A React API playground component renders an endpoint selector, a URL bar, an optional JSON request body, and a response panel with syntax highlighting. Clicking Run triggers an 800ms simulated request, then reveals the JSON response via Framer Motion AnimatePresence.

  • Stack: React 18 + Framer Motion 11 + Lucide React + Tailwind v4 CSS tokens, ~540 lines.
  • Custom JSON tokenizer highlights string keys (accent color), string values (green), numbers (amber), booleans/null (purple) without any external syntax library.
  • Accessible: all interactive elements are native buttons; the Run button disables and shows a spinner during the pending state.
  • Fully responsive, the header row wraps on small screens; the request/response grid collapses to a single column when no body is provided.
  • Copy-to-clipboard uses navigator.clipboard.writeText with a 2-second visual confirmation state.

An API playground section lets developers test HTTP endpoints directly inside your documentation page, without opening Postman or switching context. This React component bundles endpoint selection, request body display, a simulated execution flow, and a syntax-highlighted JSON response panel into a single self-contained section.

Anatomy

The component has three visual zones. A header bar contains the endpoint selector (a dropdown animated with AnimatePresence), the URL bar showing base URL + path, and the Run button with loading state. Below it, a content area splits into two columns when the selected endpoint has a request body: left column shows the JSON body, right column the response. When there is no body, the response takes the full width. A pill badge with a Braces icon sits above the heading as a category marker.

How it works

State is managed with four booleans: isRunning, showResponse, copied, and showEndpointList. Pressing Run sets isRunning to true and showResponse to false, then a setTimeout of 800ms flips both. The response panel uses AnimatePresence in wait mode to cross-fade between three keyed states: 'loading' (centered spinner), 'response' (fades in from y+8), and 'empty' (dimmed prompt text). The JSON tokenizer is a custom character-by-character parser that matches key patterns, string values, numbers, and booleans using regex, returning an array of colored segments rendered as inline spans inside a pre element with line numbers.

How to build it in React

  1. Define your endpoint data structure

    Create an ApiEndpoint interface with method, path, label, an optional body string, and a response string. The response is pre-serialized JSON, this keeps the component purely presentational and avoids any live network call in the demo.

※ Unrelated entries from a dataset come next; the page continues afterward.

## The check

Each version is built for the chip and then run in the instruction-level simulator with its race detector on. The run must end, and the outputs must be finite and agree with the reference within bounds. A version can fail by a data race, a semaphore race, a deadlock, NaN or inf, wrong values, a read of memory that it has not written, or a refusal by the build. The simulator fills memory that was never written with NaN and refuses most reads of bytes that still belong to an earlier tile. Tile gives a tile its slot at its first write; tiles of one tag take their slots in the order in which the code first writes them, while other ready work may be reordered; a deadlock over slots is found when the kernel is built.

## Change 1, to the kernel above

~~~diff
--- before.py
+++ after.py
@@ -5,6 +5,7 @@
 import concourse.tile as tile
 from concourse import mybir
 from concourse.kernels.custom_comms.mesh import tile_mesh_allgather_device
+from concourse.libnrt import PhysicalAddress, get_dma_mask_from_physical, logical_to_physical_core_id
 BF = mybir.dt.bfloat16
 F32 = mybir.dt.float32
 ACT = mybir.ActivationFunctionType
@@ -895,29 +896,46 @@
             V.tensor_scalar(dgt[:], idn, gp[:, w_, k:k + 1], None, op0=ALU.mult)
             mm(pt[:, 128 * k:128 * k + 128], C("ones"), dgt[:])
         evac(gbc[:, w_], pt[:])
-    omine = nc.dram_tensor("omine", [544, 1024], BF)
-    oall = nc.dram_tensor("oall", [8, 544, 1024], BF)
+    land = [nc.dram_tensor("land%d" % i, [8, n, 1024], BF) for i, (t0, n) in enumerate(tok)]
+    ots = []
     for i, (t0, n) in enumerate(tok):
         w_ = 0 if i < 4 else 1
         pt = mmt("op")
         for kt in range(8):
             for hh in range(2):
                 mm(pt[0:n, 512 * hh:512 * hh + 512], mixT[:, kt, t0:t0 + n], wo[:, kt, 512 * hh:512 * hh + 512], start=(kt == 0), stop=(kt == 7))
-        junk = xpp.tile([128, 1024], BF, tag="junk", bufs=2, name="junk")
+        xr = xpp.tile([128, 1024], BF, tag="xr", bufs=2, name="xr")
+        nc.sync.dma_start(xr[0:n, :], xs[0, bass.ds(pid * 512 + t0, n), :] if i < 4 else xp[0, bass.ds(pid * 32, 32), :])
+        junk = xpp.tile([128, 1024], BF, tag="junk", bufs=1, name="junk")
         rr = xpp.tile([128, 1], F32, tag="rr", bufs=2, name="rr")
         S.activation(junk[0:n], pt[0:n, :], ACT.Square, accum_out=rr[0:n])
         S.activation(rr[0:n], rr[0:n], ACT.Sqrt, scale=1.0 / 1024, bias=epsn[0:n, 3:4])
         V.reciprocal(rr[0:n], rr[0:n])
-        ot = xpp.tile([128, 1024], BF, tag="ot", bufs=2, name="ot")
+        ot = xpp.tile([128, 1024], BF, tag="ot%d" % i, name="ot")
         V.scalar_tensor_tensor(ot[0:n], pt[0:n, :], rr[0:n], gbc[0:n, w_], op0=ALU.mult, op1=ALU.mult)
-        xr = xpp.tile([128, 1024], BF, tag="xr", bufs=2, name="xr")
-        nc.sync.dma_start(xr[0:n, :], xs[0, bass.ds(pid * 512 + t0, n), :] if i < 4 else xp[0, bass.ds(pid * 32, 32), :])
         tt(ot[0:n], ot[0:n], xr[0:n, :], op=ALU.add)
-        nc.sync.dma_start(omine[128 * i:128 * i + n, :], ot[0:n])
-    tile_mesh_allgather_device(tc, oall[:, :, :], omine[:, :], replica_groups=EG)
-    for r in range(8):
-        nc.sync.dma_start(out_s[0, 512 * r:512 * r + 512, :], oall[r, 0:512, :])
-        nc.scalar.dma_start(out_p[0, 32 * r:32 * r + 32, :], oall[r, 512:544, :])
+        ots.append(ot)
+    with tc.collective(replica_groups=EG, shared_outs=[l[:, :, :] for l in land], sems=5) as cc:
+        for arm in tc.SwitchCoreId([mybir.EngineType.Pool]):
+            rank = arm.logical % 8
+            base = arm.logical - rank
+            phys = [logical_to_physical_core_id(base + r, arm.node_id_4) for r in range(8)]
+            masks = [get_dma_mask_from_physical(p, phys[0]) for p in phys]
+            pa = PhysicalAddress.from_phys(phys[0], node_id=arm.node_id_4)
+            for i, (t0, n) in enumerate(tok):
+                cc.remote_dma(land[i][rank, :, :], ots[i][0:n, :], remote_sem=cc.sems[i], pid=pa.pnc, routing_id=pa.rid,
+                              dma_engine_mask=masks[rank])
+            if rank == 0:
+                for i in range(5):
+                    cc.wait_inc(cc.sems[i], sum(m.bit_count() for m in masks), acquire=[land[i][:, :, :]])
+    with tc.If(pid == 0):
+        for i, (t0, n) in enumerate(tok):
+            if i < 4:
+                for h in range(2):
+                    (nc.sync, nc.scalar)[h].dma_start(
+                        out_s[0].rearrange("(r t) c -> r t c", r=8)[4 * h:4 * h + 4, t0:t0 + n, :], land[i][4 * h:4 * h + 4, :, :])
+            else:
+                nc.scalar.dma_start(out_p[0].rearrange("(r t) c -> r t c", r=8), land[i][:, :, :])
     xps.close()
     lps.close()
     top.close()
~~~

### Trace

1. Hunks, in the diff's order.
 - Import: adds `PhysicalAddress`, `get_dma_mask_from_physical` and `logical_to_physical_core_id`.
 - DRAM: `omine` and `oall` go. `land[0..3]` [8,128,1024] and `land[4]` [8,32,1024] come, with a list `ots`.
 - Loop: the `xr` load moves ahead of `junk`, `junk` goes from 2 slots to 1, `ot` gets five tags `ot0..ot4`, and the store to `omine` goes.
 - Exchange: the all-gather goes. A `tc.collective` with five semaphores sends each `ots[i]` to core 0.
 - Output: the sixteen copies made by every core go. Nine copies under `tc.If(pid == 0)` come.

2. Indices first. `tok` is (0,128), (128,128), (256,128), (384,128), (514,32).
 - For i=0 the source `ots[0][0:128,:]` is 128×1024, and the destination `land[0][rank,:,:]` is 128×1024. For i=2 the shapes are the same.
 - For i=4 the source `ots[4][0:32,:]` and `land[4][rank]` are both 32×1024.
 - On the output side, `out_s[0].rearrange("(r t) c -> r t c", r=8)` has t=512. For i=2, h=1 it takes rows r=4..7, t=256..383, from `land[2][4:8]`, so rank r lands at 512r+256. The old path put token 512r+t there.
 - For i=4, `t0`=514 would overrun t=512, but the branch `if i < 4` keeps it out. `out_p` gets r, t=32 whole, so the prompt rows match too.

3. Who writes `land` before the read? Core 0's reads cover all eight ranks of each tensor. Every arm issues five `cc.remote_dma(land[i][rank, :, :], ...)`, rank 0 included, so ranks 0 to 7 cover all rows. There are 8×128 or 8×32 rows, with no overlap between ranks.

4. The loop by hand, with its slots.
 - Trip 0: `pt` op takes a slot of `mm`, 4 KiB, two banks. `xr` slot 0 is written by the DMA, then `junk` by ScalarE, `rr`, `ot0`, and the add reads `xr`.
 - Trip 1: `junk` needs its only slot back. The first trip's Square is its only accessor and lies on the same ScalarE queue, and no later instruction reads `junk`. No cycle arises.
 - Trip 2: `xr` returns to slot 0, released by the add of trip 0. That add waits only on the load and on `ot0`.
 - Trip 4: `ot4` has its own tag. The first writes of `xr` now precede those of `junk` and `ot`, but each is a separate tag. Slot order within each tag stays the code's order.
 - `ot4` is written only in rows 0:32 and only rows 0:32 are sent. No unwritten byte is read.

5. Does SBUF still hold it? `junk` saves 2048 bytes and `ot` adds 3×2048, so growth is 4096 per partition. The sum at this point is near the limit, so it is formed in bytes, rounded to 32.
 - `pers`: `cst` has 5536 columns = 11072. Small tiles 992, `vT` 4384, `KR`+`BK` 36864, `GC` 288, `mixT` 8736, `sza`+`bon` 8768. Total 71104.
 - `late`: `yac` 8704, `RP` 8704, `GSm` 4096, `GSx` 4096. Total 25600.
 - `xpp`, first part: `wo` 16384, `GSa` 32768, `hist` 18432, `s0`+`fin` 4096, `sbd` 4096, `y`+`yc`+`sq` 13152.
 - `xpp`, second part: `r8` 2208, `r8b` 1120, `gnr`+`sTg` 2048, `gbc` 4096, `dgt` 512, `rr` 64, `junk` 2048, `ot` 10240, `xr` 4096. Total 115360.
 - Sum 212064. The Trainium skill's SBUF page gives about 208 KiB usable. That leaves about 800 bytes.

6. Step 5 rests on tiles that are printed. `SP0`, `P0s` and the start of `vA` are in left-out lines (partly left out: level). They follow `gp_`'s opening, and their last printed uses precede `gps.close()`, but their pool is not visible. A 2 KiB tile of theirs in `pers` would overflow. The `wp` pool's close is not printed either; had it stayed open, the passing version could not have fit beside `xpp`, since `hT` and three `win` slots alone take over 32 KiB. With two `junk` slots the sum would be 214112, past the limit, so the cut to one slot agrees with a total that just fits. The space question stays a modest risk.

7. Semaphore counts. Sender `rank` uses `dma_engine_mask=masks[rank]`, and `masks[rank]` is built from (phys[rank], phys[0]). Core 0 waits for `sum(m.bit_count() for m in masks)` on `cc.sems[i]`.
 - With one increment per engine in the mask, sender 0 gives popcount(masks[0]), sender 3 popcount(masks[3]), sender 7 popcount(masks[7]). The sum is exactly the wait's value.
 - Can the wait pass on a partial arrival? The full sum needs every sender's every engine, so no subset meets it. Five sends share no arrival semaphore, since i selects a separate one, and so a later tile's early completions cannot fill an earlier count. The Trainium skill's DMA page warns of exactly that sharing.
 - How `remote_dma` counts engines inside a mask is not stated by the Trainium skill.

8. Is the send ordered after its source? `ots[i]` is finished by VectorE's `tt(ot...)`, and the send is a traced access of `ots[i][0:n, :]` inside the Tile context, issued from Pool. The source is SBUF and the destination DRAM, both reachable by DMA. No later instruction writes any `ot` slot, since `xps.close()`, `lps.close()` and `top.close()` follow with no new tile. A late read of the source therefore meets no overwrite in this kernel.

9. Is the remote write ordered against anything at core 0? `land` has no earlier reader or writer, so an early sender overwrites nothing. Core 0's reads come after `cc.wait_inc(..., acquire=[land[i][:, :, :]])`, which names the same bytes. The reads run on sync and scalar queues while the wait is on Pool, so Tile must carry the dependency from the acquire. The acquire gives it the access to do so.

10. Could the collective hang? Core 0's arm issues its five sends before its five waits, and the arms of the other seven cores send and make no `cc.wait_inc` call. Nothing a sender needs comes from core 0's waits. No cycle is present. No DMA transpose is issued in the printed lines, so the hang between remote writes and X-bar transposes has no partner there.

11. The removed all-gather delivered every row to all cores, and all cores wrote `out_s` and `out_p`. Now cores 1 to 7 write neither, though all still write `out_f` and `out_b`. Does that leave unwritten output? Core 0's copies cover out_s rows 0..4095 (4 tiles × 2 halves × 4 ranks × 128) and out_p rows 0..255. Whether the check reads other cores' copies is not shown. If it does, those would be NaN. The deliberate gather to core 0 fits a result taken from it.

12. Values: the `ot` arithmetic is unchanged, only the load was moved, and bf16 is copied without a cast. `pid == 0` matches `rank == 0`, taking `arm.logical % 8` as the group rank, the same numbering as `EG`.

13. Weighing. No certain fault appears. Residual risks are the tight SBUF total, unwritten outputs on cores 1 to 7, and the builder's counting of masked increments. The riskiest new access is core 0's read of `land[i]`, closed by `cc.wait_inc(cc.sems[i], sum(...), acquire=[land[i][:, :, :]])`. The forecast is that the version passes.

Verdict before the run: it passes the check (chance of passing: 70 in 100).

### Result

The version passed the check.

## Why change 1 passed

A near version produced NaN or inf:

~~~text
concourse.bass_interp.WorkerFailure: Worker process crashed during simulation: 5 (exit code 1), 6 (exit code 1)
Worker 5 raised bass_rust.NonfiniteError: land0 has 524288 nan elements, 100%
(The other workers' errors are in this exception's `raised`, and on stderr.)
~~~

    interface ApiEndpoint {
      method: "GET" | "POST" | "PUT" | "DELETE" | "PATCH";
      path: string;
      label: string;
      body?: string;
      response: string;
    }
  2. Build the animated endpoint dropdown

    Toggle showEndpointList with the selector button. Wrap the dropdown list in AnimatePresence and animate it with opacity and a 4px y offset. On item click, update selectedIdx, close the list, and reset showResponse so the old response does not persist.

    <AnimatePresence>
      {showEndpointList && (
        <motion.div
          initial={{ opacity: 0, y: -4 }}
          animate={{ opacity: 1, y: 0 }}
          exit={{ opacity: 0, y: -4 }}
          transition={{ duration: 0.15 }}
          style={{ position: "absolute", top: "calc(100% + 4px)", zIndex: 50 }}
        >
          {endpoints.map((ep, i) => (
            <button key={i} onClick={() => {
              setSelectedIdx(i);
              setShowEndpointList(false);
              setShowResponse(false);
            }}>
              {ep.label}
            </button>
          ))}
        </motion.div>
      )}
    </AnimatePresence>
  3. Simulate the loading and response cycle

    The handleRun callback sets isRunning true and clears showResponse, then resolves after 800ms. In the response panel, use AnimatePresence with mode='wait' and three keyed children so React unmounts one state fully before mounting the next.

    const handleRun = useCallback(() => {
      setIsRunning(true);
      setShowResponse(false);
      setTimeout(() => {
        setIsRunning(false);
        setShowResponse(true);
      }, 800);
    }, []);
  4. Write the JSON syntax tokenizer

    Implement tokenizeLine as a while loop that matches patterns left-to-right: JSON key (quoted word followed by colon), string value, integer, or boolean/null. Each match pushes a segment with text and a CSS color string. Render segments as colored spans inside a pre block, with a line-number column rendered via map over the split lines.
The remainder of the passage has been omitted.